The Financial Services and Markets Act 2000 (Service of Notices) Regulations 2001 (SI 2001/1420) contain provisions relating to the service of documents on the FCA. They do not apply to notifications required under this section because of the specific directions given in this section.
2Article 18 of the SCA RTS permits payment service providers not to apply strong customer authentication where the payer initiates a remote electronic payment transaction identified by the payment service provider as posing a low level of risk according to the transaction monitoring mechanism referred to in article 2 and article 18 of the SCA RTS.
2Article 19 of the SCA RTS requires payment service providers to ensure that the overall fraud rates per quarter for transactions executed under the article 18 exemption are equivalent to or lower than the reference fraud rates indicated in the Annex to the SCA RTS. Article 19 defines a quarter as 90 days.
2Where a fraud rate calculated in compliance with article 19 of the SCA RTS exceeds the applicable reference fraud rate, article 20(1) of the SCA RTS requires payment service providers to immediately report to the FCA, providing a description of the measures that they intend to adopt to restore compliance with the reference fraud rates.
2Where a fraud rate exceeds the applicable reference rate for two consecutive quarters, the payment service provider is required by article 20(2) of the SCA RTS to immediately cease to make use of the article 18 exemption.

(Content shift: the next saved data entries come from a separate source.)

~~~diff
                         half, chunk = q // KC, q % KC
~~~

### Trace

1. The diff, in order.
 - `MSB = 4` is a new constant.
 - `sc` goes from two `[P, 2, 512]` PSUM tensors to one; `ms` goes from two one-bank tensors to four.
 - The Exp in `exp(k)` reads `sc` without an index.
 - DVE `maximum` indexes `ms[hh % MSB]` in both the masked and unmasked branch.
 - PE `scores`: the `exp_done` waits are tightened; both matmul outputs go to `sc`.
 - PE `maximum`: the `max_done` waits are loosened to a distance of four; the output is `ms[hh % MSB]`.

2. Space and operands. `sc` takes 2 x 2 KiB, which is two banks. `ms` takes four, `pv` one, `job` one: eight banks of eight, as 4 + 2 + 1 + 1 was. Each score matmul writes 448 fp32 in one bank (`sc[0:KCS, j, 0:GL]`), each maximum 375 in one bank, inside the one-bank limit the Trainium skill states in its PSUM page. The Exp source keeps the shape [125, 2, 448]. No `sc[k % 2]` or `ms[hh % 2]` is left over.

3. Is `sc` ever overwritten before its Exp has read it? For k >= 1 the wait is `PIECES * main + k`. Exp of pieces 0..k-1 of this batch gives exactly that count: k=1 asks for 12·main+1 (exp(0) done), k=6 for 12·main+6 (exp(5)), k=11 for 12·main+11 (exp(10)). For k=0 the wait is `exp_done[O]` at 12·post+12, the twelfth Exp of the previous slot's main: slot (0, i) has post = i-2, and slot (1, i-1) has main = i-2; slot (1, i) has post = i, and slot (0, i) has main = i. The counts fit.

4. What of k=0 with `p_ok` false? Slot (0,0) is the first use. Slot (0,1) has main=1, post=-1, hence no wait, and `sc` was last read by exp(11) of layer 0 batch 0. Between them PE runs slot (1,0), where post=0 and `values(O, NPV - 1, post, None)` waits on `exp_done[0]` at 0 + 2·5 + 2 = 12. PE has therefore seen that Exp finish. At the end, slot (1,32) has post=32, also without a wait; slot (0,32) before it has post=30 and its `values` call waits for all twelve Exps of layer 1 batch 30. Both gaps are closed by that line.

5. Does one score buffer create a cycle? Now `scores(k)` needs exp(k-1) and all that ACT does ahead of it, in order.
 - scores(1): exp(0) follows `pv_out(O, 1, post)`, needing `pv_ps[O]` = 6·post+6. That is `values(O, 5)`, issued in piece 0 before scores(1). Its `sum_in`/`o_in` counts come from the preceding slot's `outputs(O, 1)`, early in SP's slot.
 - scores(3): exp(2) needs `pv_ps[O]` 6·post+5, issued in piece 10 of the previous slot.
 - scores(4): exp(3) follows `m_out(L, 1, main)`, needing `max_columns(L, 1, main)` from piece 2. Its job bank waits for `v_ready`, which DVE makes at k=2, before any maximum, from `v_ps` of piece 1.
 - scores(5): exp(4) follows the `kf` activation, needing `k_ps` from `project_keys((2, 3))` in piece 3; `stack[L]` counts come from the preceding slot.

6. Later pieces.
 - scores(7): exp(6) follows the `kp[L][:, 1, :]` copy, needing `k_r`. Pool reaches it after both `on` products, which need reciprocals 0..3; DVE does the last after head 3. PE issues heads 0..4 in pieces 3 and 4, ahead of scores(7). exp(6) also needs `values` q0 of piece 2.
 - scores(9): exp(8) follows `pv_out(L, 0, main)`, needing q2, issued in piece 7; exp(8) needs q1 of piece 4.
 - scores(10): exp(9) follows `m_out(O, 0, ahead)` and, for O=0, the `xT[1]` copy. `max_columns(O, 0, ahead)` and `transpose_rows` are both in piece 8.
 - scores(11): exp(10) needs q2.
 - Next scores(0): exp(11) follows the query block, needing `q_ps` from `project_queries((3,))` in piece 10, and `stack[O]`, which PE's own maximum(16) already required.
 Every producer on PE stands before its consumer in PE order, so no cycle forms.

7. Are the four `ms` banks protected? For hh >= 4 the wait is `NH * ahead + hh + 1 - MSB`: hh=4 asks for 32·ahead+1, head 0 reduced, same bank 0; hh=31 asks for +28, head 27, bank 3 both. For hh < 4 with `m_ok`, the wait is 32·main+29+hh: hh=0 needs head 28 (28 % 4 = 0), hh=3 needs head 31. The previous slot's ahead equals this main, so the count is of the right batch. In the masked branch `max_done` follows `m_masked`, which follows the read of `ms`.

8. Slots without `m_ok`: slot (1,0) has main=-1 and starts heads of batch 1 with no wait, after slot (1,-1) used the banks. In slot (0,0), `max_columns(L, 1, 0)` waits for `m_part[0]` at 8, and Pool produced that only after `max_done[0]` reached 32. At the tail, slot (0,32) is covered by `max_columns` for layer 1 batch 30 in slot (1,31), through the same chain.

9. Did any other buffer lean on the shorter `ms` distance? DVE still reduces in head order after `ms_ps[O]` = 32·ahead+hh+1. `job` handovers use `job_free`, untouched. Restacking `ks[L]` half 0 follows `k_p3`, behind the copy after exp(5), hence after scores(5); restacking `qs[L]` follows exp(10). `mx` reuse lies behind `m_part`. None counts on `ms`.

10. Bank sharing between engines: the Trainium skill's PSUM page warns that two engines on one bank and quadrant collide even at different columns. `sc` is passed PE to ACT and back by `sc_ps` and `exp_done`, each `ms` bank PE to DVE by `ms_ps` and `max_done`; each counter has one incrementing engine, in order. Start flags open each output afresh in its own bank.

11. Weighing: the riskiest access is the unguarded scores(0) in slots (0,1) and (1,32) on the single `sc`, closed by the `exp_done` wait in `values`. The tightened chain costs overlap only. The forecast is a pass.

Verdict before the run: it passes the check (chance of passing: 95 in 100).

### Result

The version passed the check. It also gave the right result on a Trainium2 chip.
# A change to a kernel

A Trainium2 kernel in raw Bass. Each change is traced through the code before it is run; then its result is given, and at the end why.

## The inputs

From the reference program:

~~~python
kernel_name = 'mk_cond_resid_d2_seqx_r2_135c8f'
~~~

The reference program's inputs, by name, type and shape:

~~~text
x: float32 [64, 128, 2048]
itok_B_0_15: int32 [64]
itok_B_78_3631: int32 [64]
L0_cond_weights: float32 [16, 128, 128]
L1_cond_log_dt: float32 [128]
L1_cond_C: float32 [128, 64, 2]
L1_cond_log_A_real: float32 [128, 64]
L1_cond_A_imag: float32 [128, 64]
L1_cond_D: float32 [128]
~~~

The report for the second quarter should confirm that the payment service provider has ceased to make use of the article 18 exemption.
2A payment service provider that has previously ceased to make use of the article 18 exemption in accordance with article 20(2) of the SCA RTS must notify the FCA in accordance with article 20(4) of the SCA RTS before again making use of the article 18 exemption:
2A payment service provider notifying the FCA before again making use of the article 18 exemption must provide evidence of the restoration of compliance of their monitored fraud rate with the applicable reference fraud rate for that exemption threshold range for one quarter, under article 20(4) of the SCA RTS.
2Account information service providers, payment initiation service providers, payment service providers issuing card-based payment instruments, and account servicing payment service providers must report problems with dedicated interfaces as required by article 33(3) of the SCA RTS to the FCA:
2The following problems with dedicated interfaces should be reported:
the interface does not perform in compliance with article 32 of the SCA RTS; or
there is unplanned unavailability of the interface or a systems breakdown.
Unplanned unavailability or a systems breakdown may be presumed to have arisen when five consecutive requests for access to information for the provision of payment initiation services or account information services are not replied to within 30 seconds.